Ultimately, the saga of Jack Keefe encompassed three books and a large handful of uncollected stories, but You Know Me Al is unquestionably the best of the lot, written as it was when Lardner's enthusiasm for his subject was at its peak. (Treat 'Em Rough is trivial, of interest now only to Lardner scholars, and not of much interest to them. The Real Dope, written during World War I, contains enough good moments to compensate for its overall flatness. Of the loose stories, the two best—"Call for Mr. Keefe!" and "Along Came Ruth"—are now available in a 1976 collection, Some Champions.)

You Know Me Al is not a novel, but it comes close to having the form of one. In the letters Jack Keefe writes to "Friend Al" back home in Bedford, Ind., Lardner tells the loosely structured tale of an extremely brash rookie who joins the White Sox, fails in his initial test, is sent to the minors, returns and pitches well, marries a gold-digging shrew and ends the season as a reasonably well-established big league performer. It was, at the time of its publication, the first book to treat baseball and the men who played it as the subjects of literate fiction, but ever since it has suffered under the handicap of being dismissed, or condescended to, as a "baseball novel." It is indeed that, but it is also much more: Jack Keefe is one of the great "originals" in American fiction, and the language in which he writes his friend is an expression of the vernacular that has had a lasting effect on the way American writers describe American talk.

Jack Keefe may be a bit larger than life, but not much. From his very first appearance, his character was firmly set; Lardner allowed no significant deviations from it. Jack is talented, pigheaded, cocky, gullible, selfish, sentimental, naive, stubborn and self-deceiving. He is a fountain of alibis, mangled axioms and witless repartee. He is a terrible tightwad, but at the bargaining table White Sox owner Charles Comiskey routinely takes him to the cleaners. He fancies himself a great lover, and in the course of his rookie season manages to propose to three equally horrible women, finally landing the dreadful Florrie.

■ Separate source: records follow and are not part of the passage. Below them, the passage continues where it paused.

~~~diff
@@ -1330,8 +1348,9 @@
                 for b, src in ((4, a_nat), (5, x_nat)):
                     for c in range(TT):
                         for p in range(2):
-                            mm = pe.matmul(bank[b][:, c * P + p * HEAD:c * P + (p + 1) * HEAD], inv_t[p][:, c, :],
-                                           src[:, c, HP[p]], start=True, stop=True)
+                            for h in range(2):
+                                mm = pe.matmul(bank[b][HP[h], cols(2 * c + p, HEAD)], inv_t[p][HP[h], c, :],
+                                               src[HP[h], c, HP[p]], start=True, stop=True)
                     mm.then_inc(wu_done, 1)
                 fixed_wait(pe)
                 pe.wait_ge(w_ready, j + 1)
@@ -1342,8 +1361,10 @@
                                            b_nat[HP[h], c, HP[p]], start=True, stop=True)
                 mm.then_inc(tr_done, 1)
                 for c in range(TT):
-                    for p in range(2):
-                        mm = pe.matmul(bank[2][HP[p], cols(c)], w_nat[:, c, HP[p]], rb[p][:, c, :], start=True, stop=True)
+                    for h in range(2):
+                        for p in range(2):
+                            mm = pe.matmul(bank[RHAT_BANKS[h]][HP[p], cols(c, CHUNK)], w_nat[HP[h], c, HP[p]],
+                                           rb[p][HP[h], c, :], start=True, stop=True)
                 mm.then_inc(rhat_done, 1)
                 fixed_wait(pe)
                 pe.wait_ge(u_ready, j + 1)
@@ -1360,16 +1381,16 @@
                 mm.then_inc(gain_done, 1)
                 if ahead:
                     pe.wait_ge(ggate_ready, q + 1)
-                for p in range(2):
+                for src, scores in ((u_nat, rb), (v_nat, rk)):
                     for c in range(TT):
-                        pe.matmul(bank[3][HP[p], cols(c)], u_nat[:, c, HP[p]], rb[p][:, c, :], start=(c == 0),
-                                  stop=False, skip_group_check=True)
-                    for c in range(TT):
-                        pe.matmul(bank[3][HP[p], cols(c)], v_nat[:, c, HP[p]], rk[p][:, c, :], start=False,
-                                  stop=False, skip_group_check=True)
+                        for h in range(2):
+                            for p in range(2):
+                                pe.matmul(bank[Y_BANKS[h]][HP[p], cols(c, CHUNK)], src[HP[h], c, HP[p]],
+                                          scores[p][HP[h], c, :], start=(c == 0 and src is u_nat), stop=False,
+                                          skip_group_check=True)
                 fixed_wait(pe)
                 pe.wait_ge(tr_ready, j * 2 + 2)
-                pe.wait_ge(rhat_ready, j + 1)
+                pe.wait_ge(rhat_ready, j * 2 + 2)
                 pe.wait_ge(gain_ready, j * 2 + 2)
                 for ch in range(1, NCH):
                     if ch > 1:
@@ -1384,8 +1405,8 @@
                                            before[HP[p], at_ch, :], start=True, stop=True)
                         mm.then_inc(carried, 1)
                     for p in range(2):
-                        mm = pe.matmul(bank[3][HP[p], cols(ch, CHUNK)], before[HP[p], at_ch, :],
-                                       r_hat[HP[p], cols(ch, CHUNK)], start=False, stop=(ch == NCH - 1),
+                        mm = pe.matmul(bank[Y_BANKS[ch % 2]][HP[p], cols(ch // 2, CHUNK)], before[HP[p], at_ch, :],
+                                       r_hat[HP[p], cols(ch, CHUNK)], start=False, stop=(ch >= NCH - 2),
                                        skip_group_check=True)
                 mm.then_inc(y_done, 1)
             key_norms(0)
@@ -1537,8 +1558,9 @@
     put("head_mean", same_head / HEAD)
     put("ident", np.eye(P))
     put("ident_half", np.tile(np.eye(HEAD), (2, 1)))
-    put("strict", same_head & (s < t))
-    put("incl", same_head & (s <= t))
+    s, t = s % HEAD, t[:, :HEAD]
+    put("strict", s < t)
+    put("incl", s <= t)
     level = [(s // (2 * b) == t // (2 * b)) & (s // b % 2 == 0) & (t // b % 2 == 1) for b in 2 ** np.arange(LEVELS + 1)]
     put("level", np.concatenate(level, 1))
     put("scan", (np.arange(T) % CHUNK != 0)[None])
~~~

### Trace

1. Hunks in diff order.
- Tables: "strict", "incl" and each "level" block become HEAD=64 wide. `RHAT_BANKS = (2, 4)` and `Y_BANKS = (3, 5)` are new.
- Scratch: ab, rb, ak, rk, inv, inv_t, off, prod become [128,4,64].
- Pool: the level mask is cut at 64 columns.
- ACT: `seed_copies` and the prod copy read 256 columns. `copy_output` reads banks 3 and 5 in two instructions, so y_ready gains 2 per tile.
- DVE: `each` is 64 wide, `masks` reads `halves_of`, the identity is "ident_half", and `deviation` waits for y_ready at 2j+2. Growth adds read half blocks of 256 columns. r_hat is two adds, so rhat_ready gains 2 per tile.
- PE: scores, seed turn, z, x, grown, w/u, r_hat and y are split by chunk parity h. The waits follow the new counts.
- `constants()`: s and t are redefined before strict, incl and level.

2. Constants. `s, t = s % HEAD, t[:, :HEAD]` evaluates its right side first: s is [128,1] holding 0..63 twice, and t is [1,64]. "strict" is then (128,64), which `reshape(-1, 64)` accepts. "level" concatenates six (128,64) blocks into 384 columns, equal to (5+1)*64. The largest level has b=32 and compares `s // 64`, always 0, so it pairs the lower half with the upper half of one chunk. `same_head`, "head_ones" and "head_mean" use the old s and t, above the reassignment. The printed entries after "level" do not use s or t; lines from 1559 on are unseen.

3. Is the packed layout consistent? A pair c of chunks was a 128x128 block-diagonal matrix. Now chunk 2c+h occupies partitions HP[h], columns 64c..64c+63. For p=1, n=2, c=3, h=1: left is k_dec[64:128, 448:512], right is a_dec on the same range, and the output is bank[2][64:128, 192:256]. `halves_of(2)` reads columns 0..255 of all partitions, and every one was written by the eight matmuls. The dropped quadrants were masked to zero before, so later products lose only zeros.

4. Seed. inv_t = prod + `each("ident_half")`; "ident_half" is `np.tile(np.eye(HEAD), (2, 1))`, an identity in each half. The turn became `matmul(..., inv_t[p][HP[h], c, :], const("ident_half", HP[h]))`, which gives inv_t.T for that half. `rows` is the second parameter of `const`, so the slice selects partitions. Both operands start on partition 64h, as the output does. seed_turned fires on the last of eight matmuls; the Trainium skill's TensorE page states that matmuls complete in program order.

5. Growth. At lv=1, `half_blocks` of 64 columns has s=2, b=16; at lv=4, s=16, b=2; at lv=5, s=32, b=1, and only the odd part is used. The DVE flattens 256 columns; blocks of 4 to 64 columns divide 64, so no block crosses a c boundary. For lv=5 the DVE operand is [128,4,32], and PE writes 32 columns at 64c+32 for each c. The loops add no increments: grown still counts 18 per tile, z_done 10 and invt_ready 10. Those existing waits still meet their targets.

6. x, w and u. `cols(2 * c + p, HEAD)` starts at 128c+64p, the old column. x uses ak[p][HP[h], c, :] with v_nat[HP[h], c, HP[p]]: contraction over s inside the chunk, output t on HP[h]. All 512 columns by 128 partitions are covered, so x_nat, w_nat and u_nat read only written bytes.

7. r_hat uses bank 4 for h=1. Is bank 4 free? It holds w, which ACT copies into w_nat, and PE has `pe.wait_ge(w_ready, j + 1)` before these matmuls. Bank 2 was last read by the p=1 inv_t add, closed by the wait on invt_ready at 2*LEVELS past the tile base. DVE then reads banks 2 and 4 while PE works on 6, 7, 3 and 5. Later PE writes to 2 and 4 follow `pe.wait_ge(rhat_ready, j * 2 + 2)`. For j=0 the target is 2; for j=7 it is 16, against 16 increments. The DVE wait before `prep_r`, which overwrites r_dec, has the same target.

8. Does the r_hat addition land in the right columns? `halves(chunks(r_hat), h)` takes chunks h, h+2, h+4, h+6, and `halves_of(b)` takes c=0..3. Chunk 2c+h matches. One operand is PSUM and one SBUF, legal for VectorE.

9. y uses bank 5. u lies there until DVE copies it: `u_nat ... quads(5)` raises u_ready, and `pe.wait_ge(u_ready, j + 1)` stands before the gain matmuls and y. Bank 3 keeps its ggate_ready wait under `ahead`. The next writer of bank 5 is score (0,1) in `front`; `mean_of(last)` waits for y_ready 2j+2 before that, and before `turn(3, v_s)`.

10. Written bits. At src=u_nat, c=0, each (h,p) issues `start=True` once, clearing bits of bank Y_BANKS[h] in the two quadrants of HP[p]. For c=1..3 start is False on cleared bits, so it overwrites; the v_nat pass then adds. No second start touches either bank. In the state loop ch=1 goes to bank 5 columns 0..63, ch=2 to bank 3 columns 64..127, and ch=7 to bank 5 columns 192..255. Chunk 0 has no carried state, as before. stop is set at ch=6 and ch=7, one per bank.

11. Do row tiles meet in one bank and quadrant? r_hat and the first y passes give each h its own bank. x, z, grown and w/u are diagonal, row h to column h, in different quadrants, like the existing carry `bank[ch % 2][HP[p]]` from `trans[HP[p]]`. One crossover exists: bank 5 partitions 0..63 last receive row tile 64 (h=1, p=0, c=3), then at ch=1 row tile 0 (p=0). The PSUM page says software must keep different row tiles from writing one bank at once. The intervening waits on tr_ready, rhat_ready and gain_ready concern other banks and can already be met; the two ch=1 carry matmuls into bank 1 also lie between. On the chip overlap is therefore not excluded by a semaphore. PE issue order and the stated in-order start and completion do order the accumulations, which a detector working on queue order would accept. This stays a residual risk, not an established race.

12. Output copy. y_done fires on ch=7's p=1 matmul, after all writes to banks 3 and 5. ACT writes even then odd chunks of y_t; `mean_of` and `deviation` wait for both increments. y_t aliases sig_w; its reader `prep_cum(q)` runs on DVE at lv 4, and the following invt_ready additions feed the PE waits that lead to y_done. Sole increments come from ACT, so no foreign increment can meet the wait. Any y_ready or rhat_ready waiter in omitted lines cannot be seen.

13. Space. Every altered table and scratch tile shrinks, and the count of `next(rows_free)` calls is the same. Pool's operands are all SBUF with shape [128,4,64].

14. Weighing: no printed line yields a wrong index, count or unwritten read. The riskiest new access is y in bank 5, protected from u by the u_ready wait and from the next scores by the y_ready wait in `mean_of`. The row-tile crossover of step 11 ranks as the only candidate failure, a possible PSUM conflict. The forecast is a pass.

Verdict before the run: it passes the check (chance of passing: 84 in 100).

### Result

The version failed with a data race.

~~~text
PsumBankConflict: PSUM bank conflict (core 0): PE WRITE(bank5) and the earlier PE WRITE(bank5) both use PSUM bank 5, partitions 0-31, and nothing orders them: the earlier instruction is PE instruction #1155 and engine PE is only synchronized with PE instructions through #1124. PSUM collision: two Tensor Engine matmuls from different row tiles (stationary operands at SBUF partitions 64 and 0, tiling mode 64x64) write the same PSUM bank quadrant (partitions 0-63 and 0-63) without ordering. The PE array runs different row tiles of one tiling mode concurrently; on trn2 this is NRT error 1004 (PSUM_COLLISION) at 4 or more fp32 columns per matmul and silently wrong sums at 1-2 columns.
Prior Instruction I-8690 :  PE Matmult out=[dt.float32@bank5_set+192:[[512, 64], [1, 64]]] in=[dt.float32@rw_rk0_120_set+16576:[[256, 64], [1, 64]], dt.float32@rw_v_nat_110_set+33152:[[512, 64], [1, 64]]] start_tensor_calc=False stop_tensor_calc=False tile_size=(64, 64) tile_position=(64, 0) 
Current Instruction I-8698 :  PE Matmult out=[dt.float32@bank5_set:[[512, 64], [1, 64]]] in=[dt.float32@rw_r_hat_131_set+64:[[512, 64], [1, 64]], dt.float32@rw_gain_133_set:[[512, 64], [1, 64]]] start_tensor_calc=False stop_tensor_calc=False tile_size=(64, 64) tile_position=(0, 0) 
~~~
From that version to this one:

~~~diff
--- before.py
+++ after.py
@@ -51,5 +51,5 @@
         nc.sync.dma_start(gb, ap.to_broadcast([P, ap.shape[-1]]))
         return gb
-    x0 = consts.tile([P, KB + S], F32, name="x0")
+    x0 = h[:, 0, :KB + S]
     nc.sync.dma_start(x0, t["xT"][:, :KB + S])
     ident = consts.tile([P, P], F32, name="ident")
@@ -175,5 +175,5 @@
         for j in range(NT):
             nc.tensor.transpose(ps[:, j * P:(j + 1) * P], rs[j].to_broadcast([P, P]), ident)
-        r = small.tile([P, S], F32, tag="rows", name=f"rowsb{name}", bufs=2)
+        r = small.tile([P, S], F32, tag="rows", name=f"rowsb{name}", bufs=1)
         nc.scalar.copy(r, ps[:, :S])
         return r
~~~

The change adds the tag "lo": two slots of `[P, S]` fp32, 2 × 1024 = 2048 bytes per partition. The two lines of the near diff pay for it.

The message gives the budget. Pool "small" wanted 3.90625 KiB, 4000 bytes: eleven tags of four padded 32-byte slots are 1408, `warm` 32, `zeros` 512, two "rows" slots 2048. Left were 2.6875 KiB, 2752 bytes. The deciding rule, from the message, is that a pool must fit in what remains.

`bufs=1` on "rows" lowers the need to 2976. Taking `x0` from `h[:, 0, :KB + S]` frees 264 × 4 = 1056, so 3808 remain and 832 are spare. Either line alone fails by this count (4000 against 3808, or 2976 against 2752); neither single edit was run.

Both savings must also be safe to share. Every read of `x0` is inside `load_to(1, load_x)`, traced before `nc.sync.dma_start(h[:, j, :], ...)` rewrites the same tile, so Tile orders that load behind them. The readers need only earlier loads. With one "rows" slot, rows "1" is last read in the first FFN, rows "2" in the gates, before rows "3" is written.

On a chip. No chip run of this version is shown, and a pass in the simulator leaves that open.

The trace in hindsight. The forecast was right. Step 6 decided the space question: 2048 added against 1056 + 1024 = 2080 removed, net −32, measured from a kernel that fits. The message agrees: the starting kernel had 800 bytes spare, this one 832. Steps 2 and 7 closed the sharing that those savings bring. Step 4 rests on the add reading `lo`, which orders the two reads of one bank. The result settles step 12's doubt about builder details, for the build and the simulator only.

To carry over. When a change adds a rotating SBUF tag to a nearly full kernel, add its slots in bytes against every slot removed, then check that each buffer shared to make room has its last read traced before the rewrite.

He has a great natural talent but—and here we have what Lardner hated most—he abuses it; he allows himself to get "hog fat" and he makes no effort to learn the refinements and subtleties of the pitcher's trade; as Christy Mathewson supposedly tells him when Jack complains of having a sore arm, "I wisht I had a sore arm like yourn and a little sence with it."

Jack is often confused by readers with another famous Lardner character, Alibi Ike; the confusion is pardonable, for Jack too is no slouch when it comes to handing out excuses. In an early test with the White Sox, he gives up only one hit in three innings, "and that was a ground ball that the recrut shortstop Johnson ought to of ate up." When Ty Cobb challenges him with a bunt, "I would of threw him out a block but I stubbed my toe in a rough place and fell down." In the City Series against the Cubs, "That lucky stiff Zimmerman was the only guy that got a real hit off of me and he must of shut his eyes and throwed his bat because the ball he hit was a foot over his head." Finally, in August of his second season, he sums it all up:

"This should ought to of give me a record of 16 wins and 0 defeats because the only games I lost was throwed away behind me but instead of that my record is 10 games win and 6 defeats and that don't include the games I finished up and helped the other boys win which is about 6 more alltogether but what do I care about my record Al? because I am not the kind of man that is allways thinking about there record and playing for there record while I am satisfied if I give the club the best I got and if I win all O.K. And if I lose who's fault is it. Not mine Al."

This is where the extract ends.